The juggling is half the joy. Do you dart ahead to clear a cluster of monsters waiting ahead? Do you run off the beaten path to grab valuable stone for repairs? Do you stay glued to the city’s side to stop a sudden ambush? The game rarely gives you enough time to do everything, which keeps the playthroughs feeling fresh and frantic.
Every so often, you hit a sheltered checkpoint, a little breather where you can visit a vendor, buy new city districts, and pick a side-path to explore for extra perks. These tiny intermissions are always welcome, mostly because they let you breathe for eight seconds before taking on the next path.

Death, Progress, and the Road Ahead
Of course, things will go wrong.

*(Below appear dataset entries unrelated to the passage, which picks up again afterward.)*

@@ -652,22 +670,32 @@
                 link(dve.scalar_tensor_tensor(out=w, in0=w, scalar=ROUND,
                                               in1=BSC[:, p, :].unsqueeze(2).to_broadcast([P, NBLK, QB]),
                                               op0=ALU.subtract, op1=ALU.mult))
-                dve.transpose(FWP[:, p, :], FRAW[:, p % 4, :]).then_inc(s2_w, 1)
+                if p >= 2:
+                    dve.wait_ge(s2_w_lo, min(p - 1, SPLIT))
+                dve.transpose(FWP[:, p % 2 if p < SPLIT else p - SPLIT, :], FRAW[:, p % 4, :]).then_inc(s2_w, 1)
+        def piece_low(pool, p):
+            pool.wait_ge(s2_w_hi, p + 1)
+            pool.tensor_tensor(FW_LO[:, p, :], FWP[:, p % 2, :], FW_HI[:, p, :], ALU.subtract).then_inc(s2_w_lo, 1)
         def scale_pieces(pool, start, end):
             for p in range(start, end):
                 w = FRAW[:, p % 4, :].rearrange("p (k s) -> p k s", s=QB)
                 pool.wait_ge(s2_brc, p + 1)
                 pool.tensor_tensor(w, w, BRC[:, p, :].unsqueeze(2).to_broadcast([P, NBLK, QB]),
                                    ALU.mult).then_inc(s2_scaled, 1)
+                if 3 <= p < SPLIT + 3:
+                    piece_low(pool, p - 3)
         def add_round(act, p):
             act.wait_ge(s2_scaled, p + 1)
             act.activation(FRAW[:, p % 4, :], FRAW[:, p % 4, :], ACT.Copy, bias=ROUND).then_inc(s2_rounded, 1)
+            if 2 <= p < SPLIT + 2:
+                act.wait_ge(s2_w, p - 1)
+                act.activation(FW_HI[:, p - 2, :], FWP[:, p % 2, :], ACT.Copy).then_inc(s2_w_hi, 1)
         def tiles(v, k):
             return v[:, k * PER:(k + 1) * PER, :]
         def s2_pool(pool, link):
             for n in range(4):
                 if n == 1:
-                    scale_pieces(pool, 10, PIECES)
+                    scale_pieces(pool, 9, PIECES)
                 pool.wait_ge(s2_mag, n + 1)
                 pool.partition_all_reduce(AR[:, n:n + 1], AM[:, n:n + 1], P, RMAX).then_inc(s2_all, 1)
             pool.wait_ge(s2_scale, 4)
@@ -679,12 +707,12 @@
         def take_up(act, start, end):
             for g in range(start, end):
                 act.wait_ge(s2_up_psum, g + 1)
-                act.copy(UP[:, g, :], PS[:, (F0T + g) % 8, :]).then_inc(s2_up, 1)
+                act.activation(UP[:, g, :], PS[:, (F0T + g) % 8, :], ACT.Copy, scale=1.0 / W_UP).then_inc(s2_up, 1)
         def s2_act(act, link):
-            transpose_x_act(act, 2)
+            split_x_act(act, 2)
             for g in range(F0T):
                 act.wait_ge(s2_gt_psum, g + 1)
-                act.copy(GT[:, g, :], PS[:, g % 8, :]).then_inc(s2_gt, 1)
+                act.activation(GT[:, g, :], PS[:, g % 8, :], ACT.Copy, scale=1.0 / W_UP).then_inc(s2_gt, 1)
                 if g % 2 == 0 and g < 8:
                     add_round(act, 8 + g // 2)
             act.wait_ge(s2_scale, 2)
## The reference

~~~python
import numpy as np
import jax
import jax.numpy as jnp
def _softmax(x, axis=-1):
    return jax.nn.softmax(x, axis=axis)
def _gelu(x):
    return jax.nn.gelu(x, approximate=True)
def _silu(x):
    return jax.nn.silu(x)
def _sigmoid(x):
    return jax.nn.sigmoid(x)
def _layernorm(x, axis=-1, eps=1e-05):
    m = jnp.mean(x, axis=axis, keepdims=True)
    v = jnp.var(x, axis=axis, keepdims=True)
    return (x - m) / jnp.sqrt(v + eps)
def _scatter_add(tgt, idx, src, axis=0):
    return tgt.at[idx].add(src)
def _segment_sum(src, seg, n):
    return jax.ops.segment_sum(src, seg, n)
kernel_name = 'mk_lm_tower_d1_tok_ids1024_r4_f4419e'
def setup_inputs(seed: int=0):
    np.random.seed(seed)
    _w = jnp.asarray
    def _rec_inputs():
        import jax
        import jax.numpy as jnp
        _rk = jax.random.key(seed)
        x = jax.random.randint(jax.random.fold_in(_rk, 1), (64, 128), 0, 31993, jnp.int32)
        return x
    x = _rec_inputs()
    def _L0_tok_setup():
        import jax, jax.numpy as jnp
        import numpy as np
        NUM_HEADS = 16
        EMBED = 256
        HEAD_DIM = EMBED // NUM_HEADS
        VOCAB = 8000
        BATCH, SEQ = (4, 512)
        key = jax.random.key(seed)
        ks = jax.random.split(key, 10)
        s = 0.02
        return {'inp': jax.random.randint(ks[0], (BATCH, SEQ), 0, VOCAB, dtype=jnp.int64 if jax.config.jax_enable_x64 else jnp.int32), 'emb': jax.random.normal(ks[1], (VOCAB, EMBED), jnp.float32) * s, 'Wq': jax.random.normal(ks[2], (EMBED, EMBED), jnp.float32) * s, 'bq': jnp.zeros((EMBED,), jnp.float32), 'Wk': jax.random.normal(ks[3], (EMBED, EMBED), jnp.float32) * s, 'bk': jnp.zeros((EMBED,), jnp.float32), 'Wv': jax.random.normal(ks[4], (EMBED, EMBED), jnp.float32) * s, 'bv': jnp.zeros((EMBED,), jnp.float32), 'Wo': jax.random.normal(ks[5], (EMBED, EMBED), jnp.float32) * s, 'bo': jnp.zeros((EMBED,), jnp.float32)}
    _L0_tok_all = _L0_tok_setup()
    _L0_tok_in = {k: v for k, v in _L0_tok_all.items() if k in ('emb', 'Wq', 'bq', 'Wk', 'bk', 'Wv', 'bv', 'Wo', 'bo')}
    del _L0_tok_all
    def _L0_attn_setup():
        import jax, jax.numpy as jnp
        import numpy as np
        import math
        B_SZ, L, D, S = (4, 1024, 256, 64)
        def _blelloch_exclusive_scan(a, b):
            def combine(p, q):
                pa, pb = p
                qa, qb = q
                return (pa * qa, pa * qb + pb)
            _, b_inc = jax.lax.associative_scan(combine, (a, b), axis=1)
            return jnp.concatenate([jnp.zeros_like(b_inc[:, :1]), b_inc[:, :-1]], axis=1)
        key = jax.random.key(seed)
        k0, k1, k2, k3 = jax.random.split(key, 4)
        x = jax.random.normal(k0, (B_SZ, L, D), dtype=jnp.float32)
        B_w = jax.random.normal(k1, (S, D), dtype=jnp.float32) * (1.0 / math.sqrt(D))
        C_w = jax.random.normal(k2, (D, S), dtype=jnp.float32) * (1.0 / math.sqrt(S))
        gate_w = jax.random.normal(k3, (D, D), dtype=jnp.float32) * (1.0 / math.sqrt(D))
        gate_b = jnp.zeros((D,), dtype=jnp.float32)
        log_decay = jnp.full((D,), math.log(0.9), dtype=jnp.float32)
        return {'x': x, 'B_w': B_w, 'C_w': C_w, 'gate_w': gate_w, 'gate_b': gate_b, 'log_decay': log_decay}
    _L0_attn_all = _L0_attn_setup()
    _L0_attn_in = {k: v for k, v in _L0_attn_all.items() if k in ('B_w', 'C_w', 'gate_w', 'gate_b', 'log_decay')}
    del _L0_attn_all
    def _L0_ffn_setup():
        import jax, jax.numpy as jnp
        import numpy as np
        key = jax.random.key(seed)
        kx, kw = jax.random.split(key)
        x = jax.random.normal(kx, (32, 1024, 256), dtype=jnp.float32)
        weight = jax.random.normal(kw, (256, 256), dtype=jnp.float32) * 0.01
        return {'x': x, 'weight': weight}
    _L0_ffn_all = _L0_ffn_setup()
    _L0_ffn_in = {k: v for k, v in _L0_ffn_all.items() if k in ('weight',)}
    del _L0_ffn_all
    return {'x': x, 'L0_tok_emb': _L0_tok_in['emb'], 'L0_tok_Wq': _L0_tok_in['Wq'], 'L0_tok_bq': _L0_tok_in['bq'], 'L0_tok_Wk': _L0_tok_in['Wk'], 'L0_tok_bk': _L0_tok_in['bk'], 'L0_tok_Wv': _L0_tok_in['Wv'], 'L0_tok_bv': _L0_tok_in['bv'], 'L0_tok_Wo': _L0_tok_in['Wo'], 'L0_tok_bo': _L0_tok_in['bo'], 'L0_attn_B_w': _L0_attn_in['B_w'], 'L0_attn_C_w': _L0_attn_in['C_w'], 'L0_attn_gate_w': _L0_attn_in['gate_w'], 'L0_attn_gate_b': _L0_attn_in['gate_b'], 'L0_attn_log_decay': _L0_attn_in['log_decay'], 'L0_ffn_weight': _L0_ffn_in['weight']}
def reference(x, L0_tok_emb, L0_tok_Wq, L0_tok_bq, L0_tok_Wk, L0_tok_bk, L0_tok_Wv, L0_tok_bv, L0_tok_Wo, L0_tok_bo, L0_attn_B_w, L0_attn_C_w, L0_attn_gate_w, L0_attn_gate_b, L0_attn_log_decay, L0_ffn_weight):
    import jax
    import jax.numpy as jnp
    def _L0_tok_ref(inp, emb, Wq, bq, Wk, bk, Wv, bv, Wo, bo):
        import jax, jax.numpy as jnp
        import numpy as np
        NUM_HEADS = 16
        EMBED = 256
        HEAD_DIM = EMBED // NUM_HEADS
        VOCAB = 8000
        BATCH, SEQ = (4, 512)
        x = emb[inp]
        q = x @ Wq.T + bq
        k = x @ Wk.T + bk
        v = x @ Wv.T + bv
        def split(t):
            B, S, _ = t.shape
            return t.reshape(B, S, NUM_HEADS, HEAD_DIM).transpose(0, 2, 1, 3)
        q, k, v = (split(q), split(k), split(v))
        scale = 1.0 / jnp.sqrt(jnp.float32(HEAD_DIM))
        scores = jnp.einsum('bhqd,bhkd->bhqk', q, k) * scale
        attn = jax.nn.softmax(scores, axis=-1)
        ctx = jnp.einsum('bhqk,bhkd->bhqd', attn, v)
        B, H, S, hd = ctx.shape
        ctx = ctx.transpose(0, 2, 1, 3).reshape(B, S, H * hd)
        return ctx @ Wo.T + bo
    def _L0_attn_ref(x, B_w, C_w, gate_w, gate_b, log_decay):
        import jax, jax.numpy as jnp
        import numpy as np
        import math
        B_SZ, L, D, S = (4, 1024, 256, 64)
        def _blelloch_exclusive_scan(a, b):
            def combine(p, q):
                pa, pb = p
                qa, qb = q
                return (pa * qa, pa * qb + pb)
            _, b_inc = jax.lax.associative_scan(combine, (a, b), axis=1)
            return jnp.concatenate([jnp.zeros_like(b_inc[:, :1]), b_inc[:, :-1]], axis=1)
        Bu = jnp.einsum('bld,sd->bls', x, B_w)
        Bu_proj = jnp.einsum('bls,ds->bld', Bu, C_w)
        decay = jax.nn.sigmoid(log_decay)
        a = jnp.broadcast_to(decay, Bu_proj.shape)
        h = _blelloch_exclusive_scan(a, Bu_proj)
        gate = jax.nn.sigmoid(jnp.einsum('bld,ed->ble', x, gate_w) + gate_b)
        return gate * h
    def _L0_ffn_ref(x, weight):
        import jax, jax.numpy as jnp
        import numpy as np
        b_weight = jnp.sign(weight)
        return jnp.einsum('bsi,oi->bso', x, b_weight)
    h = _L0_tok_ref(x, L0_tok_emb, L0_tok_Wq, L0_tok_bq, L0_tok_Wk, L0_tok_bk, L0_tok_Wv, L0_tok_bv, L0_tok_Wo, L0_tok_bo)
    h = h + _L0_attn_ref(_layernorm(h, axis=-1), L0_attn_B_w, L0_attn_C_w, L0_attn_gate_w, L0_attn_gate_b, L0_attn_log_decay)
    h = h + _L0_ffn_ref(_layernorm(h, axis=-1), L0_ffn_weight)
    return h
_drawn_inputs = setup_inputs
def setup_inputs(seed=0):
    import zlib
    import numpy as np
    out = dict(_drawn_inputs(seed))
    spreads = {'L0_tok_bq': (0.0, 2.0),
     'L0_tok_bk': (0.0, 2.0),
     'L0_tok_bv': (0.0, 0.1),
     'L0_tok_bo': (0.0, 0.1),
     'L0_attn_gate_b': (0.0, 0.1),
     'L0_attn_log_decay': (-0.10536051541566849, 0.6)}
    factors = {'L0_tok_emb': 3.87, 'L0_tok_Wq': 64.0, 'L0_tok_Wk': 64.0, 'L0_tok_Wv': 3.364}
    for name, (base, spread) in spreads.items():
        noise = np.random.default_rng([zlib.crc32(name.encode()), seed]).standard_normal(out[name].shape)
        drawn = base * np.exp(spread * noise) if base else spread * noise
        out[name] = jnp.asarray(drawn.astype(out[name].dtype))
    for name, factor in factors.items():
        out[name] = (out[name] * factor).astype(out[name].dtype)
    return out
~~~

They always go wrong. Your hero can fall and instantly respawn without ending the run, but if the city takes too much damage, that’s curtains. Fortunately, each failed attempt earns you compasses, persistent currency used between runs to upgrade the city and your hero. Stronger towers, tougher walls, better attack power… all the usual meta-progression comforts, but implemented in a way that naturally suits the journey.
It’s the kind of game where even a doomed run feels worthwhile, because you’re still inching forward in the long term. And with the controls being so simple, move with the analogue stick, attack automatically, you can slip into that “just one more go” groove pretty easily. If you’ve ever played a survival game, you know exactly how dangerous that mindset is for your sleep schedule.
A Style That Knows Exactly What It Wants
Visually, Rock & Road looks great. The dark, shadowy creatures with glowing red highlights feel genuinely threatening without being overly grim, and the growing city looks fantastic as it mutates into your own bizarre architectural experiment. The soundtrack leans into rock metal energy, perfectly fitting the rhythm of endless danger and constant momentum. It’s loud, punchy, and oddly motivating when you’re scraping your city back from the brink.

Conclusion: A Road Worth Travelling
Monsters Are Coming! Rock & Road is an energetic, clever take on the survivors-like formula, offering something refreshingly different without losing the pick-up-and-play appeal that defines the genre. It’s fast, it’s frantic, and it’s full of personality. If you enjoy juggling chaos, building strange little contraptions on wheels, or simply want a new spin on a familiar blueprint, this is absolutely worth diving into. And for the price, it packs an impressive amount of ingenuity. If you’re burnt out on the genre, maybe give yourself a breather first, but if you’re ready for something lively, layered, and surprisingly strategic, this road is well worth travelling.